Comme vous pouvez le voir, la TCC n’est pas une thérapie unique mais un ensemble de thérapies ; et trouver les bons éléments de la TCC qui fonctionnent le mieux pour vous fait partie de la thérapie. Il est important de souligner que la TCC n’est pas seulement un ensemble de “conseils pour dormir”. Si quelqu’un souffrait d’un état dépressif, nous ne lui dirions pas “voici quelques conseils pour vous aider à être plus positif”. Nous prendrions la dépression au sérieux et proposerions un traitement fondé sur des preuves. Les personnes souffrant d’insomnie ne méritent pas moins.

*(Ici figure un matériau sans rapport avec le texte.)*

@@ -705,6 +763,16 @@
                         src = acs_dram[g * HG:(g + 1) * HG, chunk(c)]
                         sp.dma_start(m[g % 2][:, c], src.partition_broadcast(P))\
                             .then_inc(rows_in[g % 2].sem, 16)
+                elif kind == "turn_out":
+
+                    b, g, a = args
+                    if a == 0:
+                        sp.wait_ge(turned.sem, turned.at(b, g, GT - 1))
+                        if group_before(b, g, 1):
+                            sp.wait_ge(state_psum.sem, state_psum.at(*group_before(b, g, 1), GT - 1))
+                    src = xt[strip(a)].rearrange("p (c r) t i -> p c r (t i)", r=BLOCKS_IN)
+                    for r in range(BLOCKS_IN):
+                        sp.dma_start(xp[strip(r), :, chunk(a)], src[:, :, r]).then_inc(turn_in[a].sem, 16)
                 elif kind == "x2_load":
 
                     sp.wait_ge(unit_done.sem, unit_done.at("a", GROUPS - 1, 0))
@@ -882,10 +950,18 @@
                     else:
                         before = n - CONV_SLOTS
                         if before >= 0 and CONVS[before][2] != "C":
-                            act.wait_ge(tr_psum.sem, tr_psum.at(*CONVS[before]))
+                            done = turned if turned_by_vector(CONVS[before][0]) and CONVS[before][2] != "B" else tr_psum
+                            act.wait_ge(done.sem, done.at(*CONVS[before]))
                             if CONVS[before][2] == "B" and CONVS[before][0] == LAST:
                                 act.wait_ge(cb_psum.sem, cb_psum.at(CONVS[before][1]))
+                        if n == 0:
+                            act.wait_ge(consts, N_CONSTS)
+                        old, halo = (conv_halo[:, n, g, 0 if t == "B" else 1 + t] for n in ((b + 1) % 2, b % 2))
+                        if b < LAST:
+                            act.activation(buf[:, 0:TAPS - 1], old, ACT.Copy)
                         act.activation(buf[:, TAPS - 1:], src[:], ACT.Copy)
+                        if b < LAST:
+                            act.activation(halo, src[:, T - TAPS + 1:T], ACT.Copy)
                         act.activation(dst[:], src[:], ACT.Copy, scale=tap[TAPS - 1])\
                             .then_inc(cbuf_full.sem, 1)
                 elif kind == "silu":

Colin Espie est professeur de médecine du sommeil à l’Université d’Oxford. Il est l’un des plus grands experts mondiaux de l’insomnie et le médecin en chef de Big Health, la société qui a créé le programme numérique (web/ mobile) de TCC sleepio.com/nhs
Bouton Snooze : TCC numérique approuvée par le NHS
Sleepio.com/nhs Il s’agit d’un outil en ligne conçu pour aider à améliorer le sommeil des adultes par une approche de thérapie cognitivo-comportementale. Il a été évalué par le National Institute for Health and Care Excellence et approuvé par le NHS. Les utilisateurs passent un test simple, et Sleepio leur suggère ensuite des techniques qui peuvent les aider. Un programme complet basé sur la TCC est disponible pour les dormeurs les plus pauvres, adapté aux besoins de chaque individu. Actuellement, il n’est disponible que dans le cadre d’un projet pilote dans le sud-est de l’Angleterre.